**WHAT YOU NEED TO DO**:
Transcribe all of the entries, matching each one exactly.

[Dataset excerpts]

****************

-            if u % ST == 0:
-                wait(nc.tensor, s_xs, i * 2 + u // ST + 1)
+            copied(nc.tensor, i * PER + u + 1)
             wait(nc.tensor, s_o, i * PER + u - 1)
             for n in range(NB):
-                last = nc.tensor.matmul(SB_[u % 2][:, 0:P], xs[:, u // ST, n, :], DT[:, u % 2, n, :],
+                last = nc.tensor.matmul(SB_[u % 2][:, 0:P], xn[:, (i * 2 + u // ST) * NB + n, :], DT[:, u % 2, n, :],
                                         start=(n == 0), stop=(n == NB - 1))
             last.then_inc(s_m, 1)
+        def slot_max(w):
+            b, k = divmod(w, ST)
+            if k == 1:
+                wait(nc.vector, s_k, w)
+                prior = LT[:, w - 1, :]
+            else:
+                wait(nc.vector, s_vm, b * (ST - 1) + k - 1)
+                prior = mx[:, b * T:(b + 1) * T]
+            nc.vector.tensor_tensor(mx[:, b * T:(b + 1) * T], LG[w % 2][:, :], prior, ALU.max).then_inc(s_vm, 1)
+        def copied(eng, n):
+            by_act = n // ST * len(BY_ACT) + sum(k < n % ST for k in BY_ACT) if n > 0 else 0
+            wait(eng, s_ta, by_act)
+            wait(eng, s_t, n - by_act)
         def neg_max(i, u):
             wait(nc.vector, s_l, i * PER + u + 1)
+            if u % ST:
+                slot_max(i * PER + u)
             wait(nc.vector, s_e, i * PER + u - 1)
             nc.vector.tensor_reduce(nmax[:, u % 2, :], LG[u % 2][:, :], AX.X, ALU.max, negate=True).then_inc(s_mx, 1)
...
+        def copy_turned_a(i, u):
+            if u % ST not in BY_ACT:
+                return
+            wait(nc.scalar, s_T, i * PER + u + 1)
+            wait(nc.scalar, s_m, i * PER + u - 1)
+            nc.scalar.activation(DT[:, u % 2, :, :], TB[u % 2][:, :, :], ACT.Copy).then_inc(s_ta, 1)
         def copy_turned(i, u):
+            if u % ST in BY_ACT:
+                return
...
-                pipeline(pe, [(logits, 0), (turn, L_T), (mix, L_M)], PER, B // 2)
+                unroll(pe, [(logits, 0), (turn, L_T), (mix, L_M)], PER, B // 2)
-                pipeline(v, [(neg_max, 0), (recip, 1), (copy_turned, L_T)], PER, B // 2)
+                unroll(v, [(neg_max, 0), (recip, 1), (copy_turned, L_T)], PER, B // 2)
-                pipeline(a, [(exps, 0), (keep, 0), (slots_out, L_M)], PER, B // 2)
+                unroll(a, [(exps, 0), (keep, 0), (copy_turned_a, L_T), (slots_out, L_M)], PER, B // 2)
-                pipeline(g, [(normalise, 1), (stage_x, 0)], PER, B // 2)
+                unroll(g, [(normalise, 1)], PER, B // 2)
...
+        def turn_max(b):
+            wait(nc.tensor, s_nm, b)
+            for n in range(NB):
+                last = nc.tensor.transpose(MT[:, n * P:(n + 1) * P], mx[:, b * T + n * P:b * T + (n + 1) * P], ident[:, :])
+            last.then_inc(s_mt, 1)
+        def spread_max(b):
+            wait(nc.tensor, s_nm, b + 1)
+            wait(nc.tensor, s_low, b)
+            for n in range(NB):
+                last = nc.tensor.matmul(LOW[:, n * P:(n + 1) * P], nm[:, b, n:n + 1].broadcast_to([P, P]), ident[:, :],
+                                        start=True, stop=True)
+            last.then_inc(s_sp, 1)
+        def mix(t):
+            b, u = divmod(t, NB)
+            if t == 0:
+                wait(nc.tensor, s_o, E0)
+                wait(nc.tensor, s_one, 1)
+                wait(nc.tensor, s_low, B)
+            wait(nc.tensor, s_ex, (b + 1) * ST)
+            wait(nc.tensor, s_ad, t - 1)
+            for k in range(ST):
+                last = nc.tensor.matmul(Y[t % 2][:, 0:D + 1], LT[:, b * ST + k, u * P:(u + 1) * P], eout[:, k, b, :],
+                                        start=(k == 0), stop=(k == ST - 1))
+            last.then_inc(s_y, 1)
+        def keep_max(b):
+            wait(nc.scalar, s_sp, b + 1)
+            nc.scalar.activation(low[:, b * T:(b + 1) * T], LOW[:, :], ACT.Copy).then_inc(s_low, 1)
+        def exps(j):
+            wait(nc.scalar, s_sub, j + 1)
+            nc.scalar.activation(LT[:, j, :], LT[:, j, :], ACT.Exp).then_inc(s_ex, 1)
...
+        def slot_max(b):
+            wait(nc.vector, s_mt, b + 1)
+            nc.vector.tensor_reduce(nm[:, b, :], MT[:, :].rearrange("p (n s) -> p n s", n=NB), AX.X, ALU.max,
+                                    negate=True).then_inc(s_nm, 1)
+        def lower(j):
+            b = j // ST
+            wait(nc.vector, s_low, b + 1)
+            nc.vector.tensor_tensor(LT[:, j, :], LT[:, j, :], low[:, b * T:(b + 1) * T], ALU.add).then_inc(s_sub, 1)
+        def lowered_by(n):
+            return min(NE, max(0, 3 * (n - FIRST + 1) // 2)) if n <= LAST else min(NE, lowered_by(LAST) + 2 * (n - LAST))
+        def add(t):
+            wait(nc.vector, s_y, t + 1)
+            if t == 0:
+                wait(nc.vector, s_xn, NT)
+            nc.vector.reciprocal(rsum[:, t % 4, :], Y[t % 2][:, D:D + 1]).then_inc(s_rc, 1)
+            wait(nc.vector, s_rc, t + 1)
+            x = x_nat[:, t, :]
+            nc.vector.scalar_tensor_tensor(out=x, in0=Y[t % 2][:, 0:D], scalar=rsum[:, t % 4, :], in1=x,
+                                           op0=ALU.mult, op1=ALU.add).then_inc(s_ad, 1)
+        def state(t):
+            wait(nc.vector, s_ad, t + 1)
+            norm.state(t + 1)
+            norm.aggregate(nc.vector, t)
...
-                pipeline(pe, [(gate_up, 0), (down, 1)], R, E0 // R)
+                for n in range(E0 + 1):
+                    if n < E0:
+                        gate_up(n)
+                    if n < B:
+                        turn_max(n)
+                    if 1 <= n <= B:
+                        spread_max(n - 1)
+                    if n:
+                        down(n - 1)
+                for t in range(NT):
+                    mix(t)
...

****************

**RESPONSE TO THIS EXERCISE**:
-            if u % ST == 0:
-                wait(nc.tensor, s_xs, i * 2 + u // ST + 1)
+            copied(nc.tensor, i * PER + u + 1)
             wait(nc.tensor, s_o, i * PER + u - 1)
             for n in range(NB):
-                last = nc.tensor.matmul(SB_[u % 2][:, 0:P], xs[:, u // ST, n, :], DT[:, u % 2, n, :],
+                last = nc.tensor.matmul(SB_[u % 2][:, 0:P], xn[:, (i * 2 + u // ST) * NB + n, :], DT[:, u % 2, n, :],
                                         start=(n == 0), stop=(n == NB - 1))
             last.then_inc(s_m, 1)
+        def slot_max(w):
+            b, k = divmod(w, ST)
+            if k == 1:
+                wait(nc.vector, s_k, w)
+                prior = LT[:, w - 1, :]
+            else:
+                wait(nc.vector, s_vm, b * (ST - 1) + k - 1)
+                prior = mx[:, b * T:(b + 1) * T]
+            nc.vector.tensor_tensor(mx[:, b * T:(b + 1) * T], LG[w % 2][:, :], prior, ALU.max).then_inc(s_vm, 1)
+        def copied(eng, n):
+            by_act = n // ST * len(BY_ACT) + sum(k < n % ST for k in BY_ACT) if n > 0 else 0
+            wait(eng, s_ta, by_act)
+            wait(eng, s_t, n - by_act)
         def neg_max(i, u):
             wait(nc.vector, s_l, i * PER + u + 1)
+            if u % ST:
+                slot_max(i * PER + u)
             wait(nc.vector, s_e, i * PER + u - 1)
             nc.vector.tensor_reduce(nmax[:, u % 2, :], LG[u % 2][:, :], AX.X, ALU.max, negate=True).then_inc(s_mx, 1)
...
+        def copy_turned_a(i, u):
+            if u % ST not in BY_ACT:
+                return
+            wait(nc.scalar, s_T, i * PER + u + 1)
+            wait(nc.scalar, s_m, i * PER + u - 1)
+            nc.scalar.activation(DT[:, u % 2, :, :], TB[u % 2][:, :, :], ACT.Copy).then_inc(s_ta, 1)
         def copy_turned(i, u):
+            if u % ST in BY_ACT:
+                return
...
-                pipeline(pe, [(logits, 0), (turn, L_T), (mix, L_M)], PER, B // 2)
+                unroll(pe, [(logits, 0), (turn, L_T), (mix, L_M)], PER, B // 2)
-                pipeline(v, [(neg_max, 0), (recip, 1), (copy_turned, L_T)], PER, B // 2)
+                unroll(v, [(neg_max, 0), (recip, 1), (copy_turned, L_T)], PER, B // 2)
-                pipeline(a, [(exps, 0), (keep, 0), (slots_out, L_M)], PER, B // 2)
+                unroll(a, [(exps, 0), (keep, 0), (copy_turned_a, L_T), (slots_out, L_M)], PER, B // 2)
-                pipeline(g, [(normalise, 1), (stage_x, 0)], PER, B // 2)
+                unroll(g, [(normalise, 1)], PER, B // 2)
...
+        def turn_max(b):
+            wait(nc.tensor, s_nm, b)
+            for n in range(NB):
+                last = nc.tensor.transpose(MT[:, n * P:(n + 1) * P], mx[:, b * T + n * P:b * T + (n + 1) * P], ident[:, :])
+            last.then_inc(s_mt, 1)
+        def spread_max(b):
+            wait(nc.tensor, s_nm, b + 1)
+            wait(nc.tensor, s_low, b)
+            for n in range(NB):
+                last = nc.tensor.matmul(LOW[:, n * P:(n + 1) * P], nm[:, b, n:n + 1].broadcast_to([P, P]), ident[:, :],
+                                        start=True, stop=True)
+            last.then_inc(s_sp, 1)
+        def mix(t):
+            b, u = divmod(t, NB)
+            if t == 0:
+                wait(nc.tensor, s_o, E0)
+                wait(nc.tensor, s_one, 1)
+                wait(nc.tensor, s_low, B)
+            wait(nc.tensor, s_ex, (b + 1) * ST)
+            wait(nc.tensor, s_ad, t - 1)
+            for k in range(ST):
+                last = nc.tensor.matmul(Y[t % 2][:, 0:D + 1], LT[:, b * ST + k, u * P:(u + 1) * P], eout[:, k, b, :],
+                                        start=(k == 0), stop=(k == ST - 1))
+            last.then_inc(s_y, 1)
+        def keep_max(b):
+            wait(nc.scalar, s_sp, b + 1)
+            nc.scalar.activation(low[:, b * T:(b + 1) * T], LOW[:, :], ACT.Copy).then_inc(s_low, 1)
+        def exps(j):
+            wait(nc.scalar, s_sub, j + 1)
+            nc.scalar.activation(LT[:, j, :], LT[:, j, :], ACT.Exp).then_inc(s_ex, 1)
...
+        def slot_max(b):
+            wait(nc.vector, s_mt, b + 1)
+            nc.vector.tensor_reduce(nm[:, b, :], MT[:, :].rearrange("p (n s) -> p n s", n=NB), AX.X, ALU.max,
+                                    negate=True).then_inc(s_nm, 1)
+        def lower(j):
+            b = j // ST
+            wait(nc.vector, s_low, b + 1)
+            nc.vector.tensor_tensor(LT[:, j, :], LT[:, j, :], low[:, b * T:(b + 1) * T], ALU.add).then_inc(s_sub, 1)
+        def lowered_by(n):
+            return min(NE, max(0, 3 * (n - FIRST + 1) // 2)) if n <= LAST else min(NE, lowered_by(LAST) + 2 * (n - LAST))
+        def add(t):
+            wait(nc.vector, s_y, t + 1)
+            if t == 0:
+                wait(nc.vector, s_xn, NT)
+            nc.vector.reciprocal(rsum[:, t % 4, :], Y[t % 2][:, D:D + 1]).then_inc(s_rc, 1)
+            wait(nc.vector, s_rc, t + 1)
+            x = x_nat[:, t, :]
+            nc.vector.scalar_tensor_tensor(out=x, in0=Y[t % 2][:, 0:D], scalar=rsum[:, t % 4, :], in1=x,
+                                           op0=ALU.mult, op1=ALU.add).then_inc(s_ad, 1)
+        def state(t):
+            wait(nc.vector, s_ad, t + 1)
+            norm.state(t + 1)
+            norm.aggregate(nc.vector, t)
...
-                pipeline(pe, [(gate_up, 0), (down, 1)], R, E0 // R)
+                for n in range(E0 + 1):
+                    if n < E0:
+                        gate_up(n)
+                    if n < B:
+                        turn_max(n)
+                    if 1 <= n <= B:
+                        spread_max(n - 1)
+                    if n:
+                        down(n - 1)
+                for t in range(NT):
+                    mix(t)
...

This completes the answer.